L’allarme Covid ha accentuato la sensibilità generale sui temi ambientali. Da un altro punto di vista, nella fase di ripresa economica, in cui l’attenzione sarà concentrata molto sulla crescita, le politiche di investimento sostenibile per la transizione energetica rischiano di passare in secondo piano?

La simultaneità della crisi del Covid-19 e della sfida climatica significa che la ripresa post-pandemica sarà un periodo decisivo per contrastare il cambiamento climatico. All’indomani del Covid-19, una serie di fattori potrebbe rallentare l’azione sul clima: tra questi, l’allentamento o il ritardo delle normative ambientali nell’interesse della crescita economica, ma anche la flessione dei prezzi del petrolio che renderebbe meno competitive le tecnologie a basse emissioni di carbonio. Per contro, un approccio “climate-smart” alla ripresa economica potrebbe contribuire a mantenere l’aumento della temperatura globale entro la soglia relativamente sicura di 1,5 gradi. Dobbiamo tenere presente che non solo l’azione sul clima resta critica, ma la transizione verso un futuro a basse emissioni di carbonio può portare alla creazione di posti di lavoro a breve termine, incrementando allo stesso tempo la resilienza economica e ambientale.

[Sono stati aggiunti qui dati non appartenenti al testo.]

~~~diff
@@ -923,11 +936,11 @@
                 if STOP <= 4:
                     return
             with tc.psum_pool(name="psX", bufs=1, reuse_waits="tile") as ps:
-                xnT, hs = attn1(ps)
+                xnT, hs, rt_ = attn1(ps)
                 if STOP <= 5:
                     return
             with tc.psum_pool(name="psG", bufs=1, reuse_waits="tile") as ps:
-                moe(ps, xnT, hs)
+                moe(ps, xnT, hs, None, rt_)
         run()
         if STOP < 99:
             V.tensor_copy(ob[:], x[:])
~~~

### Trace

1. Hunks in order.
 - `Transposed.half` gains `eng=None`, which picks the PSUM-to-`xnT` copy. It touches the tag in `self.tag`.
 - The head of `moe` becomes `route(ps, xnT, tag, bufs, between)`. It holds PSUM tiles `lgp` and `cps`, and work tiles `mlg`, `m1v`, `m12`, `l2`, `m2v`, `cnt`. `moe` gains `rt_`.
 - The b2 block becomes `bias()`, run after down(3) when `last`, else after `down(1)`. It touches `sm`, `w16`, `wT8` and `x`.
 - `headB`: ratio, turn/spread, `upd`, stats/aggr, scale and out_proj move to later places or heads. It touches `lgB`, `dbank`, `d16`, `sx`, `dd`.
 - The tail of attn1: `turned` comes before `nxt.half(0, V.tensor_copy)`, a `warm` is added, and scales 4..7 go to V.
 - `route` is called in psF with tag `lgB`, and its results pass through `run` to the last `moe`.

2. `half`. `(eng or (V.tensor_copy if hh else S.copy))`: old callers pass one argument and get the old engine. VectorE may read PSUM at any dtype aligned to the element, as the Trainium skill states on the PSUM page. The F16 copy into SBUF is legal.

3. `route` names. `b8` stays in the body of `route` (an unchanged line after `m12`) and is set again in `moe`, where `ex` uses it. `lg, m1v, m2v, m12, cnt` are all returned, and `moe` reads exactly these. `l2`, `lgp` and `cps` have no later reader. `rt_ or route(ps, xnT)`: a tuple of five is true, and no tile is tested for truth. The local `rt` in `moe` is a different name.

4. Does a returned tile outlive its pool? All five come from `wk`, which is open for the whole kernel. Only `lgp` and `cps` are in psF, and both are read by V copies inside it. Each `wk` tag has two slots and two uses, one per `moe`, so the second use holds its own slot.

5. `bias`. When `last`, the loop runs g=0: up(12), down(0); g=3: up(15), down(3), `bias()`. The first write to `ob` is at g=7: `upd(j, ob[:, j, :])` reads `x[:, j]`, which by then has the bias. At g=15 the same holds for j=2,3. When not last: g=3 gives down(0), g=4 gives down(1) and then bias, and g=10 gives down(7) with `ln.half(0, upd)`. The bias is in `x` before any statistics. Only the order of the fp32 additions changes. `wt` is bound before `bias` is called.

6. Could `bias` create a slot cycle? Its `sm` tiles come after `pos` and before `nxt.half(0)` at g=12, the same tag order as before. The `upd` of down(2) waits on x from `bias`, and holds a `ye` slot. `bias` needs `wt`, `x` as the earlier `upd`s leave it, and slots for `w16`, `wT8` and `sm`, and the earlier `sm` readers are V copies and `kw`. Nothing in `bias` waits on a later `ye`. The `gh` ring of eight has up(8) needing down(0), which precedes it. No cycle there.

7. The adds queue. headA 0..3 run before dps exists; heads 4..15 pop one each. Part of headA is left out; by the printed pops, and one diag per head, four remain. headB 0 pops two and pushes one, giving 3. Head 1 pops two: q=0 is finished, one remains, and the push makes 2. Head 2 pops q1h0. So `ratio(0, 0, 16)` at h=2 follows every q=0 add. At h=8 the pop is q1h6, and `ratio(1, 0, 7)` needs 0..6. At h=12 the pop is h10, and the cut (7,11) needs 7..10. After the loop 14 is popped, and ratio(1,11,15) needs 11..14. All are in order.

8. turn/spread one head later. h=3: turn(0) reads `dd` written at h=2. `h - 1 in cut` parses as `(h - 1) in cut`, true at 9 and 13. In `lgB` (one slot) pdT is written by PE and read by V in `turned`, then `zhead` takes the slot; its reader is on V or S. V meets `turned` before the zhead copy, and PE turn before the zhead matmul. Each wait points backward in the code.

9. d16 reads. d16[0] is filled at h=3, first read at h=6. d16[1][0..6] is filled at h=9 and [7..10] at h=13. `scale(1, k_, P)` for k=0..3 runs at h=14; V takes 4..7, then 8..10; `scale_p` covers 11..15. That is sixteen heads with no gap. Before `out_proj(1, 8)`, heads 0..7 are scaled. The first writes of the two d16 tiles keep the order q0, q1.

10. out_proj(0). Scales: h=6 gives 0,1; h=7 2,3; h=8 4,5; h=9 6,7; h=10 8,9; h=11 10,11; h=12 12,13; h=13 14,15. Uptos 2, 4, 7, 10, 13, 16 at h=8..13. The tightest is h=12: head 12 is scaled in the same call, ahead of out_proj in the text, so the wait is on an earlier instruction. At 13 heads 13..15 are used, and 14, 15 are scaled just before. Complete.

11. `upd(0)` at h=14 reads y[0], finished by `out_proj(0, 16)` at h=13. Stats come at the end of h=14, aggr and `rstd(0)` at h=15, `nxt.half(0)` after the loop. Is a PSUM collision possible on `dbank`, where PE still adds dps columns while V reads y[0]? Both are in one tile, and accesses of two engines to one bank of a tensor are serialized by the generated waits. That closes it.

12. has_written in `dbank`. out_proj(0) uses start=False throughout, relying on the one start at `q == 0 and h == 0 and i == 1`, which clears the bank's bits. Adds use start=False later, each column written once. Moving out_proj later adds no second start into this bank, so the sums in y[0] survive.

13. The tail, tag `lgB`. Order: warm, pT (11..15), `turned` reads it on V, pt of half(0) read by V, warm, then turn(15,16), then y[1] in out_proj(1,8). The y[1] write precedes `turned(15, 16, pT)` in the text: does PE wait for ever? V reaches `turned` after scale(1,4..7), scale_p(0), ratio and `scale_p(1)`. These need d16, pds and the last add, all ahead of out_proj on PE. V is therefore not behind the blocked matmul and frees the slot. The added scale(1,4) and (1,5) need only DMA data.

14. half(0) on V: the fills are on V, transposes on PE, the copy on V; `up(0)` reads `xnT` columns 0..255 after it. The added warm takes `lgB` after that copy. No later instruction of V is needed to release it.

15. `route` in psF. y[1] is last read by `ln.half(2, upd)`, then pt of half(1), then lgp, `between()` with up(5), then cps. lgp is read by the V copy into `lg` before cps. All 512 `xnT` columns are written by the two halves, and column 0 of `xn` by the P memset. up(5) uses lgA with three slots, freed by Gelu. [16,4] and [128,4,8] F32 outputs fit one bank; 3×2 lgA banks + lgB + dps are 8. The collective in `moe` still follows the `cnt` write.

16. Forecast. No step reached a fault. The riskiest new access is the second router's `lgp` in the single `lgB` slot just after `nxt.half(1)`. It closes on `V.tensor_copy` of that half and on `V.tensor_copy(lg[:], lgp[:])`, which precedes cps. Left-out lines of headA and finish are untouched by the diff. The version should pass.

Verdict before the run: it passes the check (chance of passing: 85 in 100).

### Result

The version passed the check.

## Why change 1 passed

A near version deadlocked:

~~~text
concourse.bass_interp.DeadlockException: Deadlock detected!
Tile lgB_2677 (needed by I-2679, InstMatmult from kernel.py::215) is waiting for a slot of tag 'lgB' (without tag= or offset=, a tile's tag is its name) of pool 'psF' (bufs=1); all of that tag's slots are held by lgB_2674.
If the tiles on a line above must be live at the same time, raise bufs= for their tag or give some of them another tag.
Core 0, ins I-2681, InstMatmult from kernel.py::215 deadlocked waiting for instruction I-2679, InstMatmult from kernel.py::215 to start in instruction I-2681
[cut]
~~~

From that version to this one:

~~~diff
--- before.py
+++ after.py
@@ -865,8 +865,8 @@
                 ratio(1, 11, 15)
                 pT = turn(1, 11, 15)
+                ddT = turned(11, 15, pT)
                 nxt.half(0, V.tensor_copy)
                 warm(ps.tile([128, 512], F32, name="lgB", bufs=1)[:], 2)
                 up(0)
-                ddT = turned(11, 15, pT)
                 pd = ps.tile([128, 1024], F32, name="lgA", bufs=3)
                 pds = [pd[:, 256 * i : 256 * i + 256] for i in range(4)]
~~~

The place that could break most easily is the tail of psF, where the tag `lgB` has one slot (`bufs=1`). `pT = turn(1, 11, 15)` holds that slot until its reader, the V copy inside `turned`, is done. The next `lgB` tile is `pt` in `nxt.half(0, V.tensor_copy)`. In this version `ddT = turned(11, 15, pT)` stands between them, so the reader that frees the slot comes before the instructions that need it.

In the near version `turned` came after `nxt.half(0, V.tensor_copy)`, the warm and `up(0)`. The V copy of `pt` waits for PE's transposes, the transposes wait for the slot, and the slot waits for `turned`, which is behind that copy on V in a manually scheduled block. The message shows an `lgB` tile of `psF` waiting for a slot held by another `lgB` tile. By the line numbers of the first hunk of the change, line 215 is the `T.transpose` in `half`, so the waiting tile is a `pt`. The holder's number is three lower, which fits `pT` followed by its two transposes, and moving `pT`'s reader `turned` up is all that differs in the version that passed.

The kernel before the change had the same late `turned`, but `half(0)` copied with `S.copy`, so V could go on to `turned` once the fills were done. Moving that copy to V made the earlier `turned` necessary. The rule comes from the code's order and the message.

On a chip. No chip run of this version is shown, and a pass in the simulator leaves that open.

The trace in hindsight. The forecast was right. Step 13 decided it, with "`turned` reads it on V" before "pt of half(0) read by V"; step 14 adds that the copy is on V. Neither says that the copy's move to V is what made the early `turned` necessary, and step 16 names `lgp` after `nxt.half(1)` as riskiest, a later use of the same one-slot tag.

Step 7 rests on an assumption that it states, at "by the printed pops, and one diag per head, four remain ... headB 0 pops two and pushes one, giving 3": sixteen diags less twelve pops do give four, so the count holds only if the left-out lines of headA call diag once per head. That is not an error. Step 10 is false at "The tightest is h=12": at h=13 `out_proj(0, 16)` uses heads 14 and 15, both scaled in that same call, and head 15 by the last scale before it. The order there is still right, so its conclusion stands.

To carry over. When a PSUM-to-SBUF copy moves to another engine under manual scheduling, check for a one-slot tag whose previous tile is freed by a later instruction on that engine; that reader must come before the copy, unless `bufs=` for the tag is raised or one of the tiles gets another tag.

Kevin Sneader, global managing partner in McKinsey, spiega che la pandemia ha messo a nudo la profonda interconnessione tra le imprese e il mondo in generale in cui operano. Dipendenti, clienti e stakeholder si aspettano che l’azienda si esprima anche su questioni di sostenibilità. Nel confronto tra la motivazione del profitto e lo scopo sociale di un’azienda, cos’è cambiato dopo l’emergenza coronavirus?

Oggi è ormai riconosciuto che le questioni ambientali, sociali e di governance (ESG) possono influenzare il business aziendale e le performance finanziarie. Le aspettative e il controllo sui temi ESG da parte degli investitori, dei consumatori, dei dipendenti e di altri stakeholder continuano a crescere. Intraprendere un’azione in tali aree può aiutare le organizzazioni a gestire la crescente pressione degli stakeholder e a distinguersi dai concorrenti, creando valore aggiunto in cinque modi: facilitare la crescita top-line, ridurre i costi, minimizzare gli interventi normativi e legali, aumentare la produttività dei dipendenti e ottimizzare le spese di investimento e di capitale. In misura maggiore nel mondo post-pandemico, l’ESG non è una moda passeggera o un esercizio riduttivo. L’investimento globale sostenibile supera i 30 trilioni di dollari, oltre il 68% dal 2014 e dieci volte dal 2004. Questa accelerazione è stata spinta da una maggiore attenzione della società, delle istituzioni e dei consumatori circa l’impatto in senso più ampio delle aziende, così come degli investitori e dei dirigenti che hanno compreso che una forte proposta ESG può salvaguardare il successo a lungo termine di un’azienda.